Huang Hui-Ping, Liu Wen-Jun, Guo Qu-Lian, Bai Yong-Qi
Department of Pediatrics, The First Affiliated Hospital of Sichuan Medical University, Luzhou, Sichuan 646000, P.R. China.
Int J Mol Med. 2016 Mar;37(3):669-78. doi: 10.3892/ijmm.2016.2480. Epub 2016 Feb 4.

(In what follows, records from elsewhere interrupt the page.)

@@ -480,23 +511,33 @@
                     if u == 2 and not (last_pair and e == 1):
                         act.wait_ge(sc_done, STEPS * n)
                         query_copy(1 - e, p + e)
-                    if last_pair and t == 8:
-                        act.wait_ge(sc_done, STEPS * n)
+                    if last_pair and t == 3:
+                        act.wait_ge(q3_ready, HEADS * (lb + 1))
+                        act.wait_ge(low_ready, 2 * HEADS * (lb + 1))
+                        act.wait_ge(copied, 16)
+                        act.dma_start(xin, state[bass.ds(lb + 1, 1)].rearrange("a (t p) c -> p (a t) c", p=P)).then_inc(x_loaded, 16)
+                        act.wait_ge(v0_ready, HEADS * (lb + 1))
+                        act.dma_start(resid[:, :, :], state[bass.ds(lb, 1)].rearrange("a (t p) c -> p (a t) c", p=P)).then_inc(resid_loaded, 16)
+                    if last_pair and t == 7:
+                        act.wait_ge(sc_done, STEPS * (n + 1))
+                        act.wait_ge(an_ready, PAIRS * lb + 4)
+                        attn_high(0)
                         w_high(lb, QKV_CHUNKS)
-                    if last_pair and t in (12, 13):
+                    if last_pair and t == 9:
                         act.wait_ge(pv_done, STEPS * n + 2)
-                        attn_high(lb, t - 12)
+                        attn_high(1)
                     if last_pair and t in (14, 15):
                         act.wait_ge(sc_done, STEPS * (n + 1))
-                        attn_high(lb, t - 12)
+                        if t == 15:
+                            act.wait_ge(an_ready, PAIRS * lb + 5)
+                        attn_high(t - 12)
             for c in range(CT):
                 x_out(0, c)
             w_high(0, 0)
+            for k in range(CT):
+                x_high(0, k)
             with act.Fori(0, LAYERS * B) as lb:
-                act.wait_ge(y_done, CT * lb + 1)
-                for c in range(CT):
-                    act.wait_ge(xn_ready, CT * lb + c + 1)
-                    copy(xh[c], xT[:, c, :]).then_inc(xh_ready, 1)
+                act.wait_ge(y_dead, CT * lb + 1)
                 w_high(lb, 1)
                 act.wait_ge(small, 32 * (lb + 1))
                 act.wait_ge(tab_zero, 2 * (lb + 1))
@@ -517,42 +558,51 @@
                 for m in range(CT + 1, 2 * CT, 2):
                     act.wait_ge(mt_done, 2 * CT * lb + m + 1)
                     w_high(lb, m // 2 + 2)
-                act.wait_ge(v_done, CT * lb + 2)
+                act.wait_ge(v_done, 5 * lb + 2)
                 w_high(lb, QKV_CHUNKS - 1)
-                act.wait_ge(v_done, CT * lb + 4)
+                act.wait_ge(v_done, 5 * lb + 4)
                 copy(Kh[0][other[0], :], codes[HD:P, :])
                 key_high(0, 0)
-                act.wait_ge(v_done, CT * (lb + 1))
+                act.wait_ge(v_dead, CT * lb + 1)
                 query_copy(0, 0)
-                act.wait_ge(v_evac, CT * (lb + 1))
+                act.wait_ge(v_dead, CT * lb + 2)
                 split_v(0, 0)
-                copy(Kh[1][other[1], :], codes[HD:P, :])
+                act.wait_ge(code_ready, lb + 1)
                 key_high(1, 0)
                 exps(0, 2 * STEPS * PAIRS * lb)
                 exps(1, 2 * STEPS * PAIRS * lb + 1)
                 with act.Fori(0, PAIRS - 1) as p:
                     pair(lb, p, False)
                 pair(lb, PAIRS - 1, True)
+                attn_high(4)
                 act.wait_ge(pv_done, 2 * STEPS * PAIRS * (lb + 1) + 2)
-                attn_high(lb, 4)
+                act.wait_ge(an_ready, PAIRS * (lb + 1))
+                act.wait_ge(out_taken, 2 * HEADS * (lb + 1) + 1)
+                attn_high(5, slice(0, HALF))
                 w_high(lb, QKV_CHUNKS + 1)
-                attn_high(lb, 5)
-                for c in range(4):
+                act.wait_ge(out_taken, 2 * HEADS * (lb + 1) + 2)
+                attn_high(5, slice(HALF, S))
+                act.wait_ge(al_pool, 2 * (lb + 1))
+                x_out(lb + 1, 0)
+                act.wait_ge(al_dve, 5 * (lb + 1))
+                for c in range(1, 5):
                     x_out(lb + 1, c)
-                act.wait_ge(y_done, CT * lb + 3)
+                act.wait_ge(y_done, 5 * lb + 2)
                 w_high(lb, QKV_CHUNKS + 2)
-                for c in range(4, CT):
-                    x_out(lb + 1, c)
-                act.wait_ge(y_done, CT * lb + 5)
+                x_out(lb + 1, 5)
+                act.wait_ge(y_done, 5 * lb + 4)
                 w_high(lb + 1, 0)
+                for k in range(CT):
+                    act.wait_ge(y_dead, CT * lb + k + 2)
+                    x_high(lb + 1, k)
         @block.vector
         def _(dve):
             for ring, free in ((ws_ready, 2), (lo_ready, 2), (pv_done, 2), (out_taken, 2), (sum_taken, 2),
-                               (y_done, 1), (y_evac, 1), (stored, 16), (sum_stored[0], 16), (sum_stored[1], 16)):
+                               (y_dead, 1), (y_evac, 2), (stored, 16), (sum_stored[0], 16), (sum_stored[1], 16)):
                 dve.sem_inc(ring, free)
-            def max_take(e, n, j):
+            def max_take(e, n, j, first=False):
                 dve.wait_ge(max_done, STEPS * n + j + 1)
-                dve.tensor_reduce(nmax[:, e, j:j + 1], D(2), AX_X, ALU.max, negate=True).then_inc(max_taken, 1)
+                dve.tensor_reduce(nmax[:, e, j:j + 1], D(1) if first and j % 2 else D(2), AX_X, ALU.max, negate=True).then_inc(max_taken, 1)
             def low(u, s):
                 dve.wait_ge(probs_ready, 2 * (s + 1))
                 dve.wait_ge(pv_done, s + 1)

Acute lymphocytic leukemia (ALL) is a common malignant tumor with a high morbidity rate among children, accounting for approximately 80% of leukemia cases. Although there have been improvements in the treatment of patients frequent relapse lead to a poor prognosis. The aim of the present study was to determine whether HOXA5 may be used as a target for gene therapy in leukemia in order to provide a new treatment. Mononuclear cells were extracted from the bone marrow according to the clinical research aims. After testing for ALL in the acute stage, the relative mRNA and protein expression of HOXA5 was detected in the ALL remission groups (n=25 cases per group) and the control group [n=20 cases, immune thrombocytopenia (ITP)]. Gene silencing by RNA interference (RNAi) was used to investigate the effect of silencing HOXA5 after small interfering RNA (siRNA) transfection to Jurkat cells. The HOXA5-specific siRNA was transfected to Jurkat cells using lipofectamine. The experiment was divided into the experimental group (liposomal transfection of HOXA5 targeting siRNA), the negative control group (liposomal transfection of cells with negative control siRNA) and the control group (plus an equal amount of cells and culture media only). Western blotting and quantitative fluorescent polymerase chain reaction (QF‑PCR) were used to detect the relative HOXA5 mRNA expression and protein distribution in each cell group. Cell distribution in the cell cycle and the rate of cells undergoing apoptosis were determined using flow cytometry. The expression of HOXA5 at the mRNA and protein levels in the acute phase of ALL was significantly higher than that in ALL in the remission and control groups. In cells transfected with HOXA5-specific siRNA, the expression of HOXA5 at the mRNA and protein levels decreased significantly (P<0.05). The distribution of cells in the cell cycle was also altered. Specifically, more cells were present in the G0/G1 phase compared to the S phase (P<0.05). In addition, the apoptotic rate was significantly higher in cells transfected with HOXA5‑specific siRNA (P<0.05). In conclusion, high expression levels of HOXA5 mRNA and protein in children with ALL indicate that HOXA5 is closely associated with childhood ALL. In addition, HOXA5-specific siRNA effectively silences HOXA5 gene expression and induces apoptosis and cell-cycle arrest in Jurkat cells, thus inhibiting cell proliferation.
急性淋巴细胞白血病(ALL)是儿童中一种常见的恶性肿瘤,发病率较高,约占白血病病例的80%。尽管患者的治疗已有改善,但频繁复发导致预后不良。本研究的目的是确定HOXA5是否可作为白血病基因治疗的靶点,以便提供一种新的治疗方法。根据临床研究目的从骨髓中提取单核细胞。在对急性期ALL进行检测后,在ALL缓解组(每组25例)和对照组[20例,免疫性血小板减少症(ITP)]中检测HOXA5的相对mRNA和蛋白表达。通过RNA干扰(RNAi)进行基因沉默,以研究小干扰RNA(siRNA)转染至Jurkat细胞后沉默HOXA5的效果。使用脂质体将HOXA5特异性siRNA转染至Jurkat细胞。实验分为实验组(HOXA5靶向siRNA的脂质体转染)、阴性对照组(用阴性对照siRNA进行细胞脂质体转染)和对照组(仅加入等量的细胞和培养基)。使用蛋白质免疫印迹法和定量荧光聚合酶链反应(QF-PCR)检测各细胞组中HOXA5的相对mRNA表达和蛋白分布。使用流式细胞术确定细胞周期中的细胞分布和凋亡细胞率。ALL急性期HOXA5在mRNA和蛋白水平的表达明显高于缓解期ALL组和对照组。在用HOXA5特异性siRNA转染的细胞中,HOXA5在mRNA和蛋白水平的表达显著降低(P<0.05)。细胞周期中的细胞分布也发生了改变。具体而言,与S期相比,G0/G1期的细胞更多(P<0.05)。此外,用HOXA5特异性siRNA转染的细胞凋亡率明显更高(P<0.05)。总之,ALL患儿中HOXA5 mRNA和蛋白的高表达水平表明HOXA5与儿童ALL密切相关。此外,HOXA5特异性siRNA有效沉默HOXA5基因表达,并诱导Jurkat细胞凋亡和细胞周期停滞,从而抑制细胞增殖。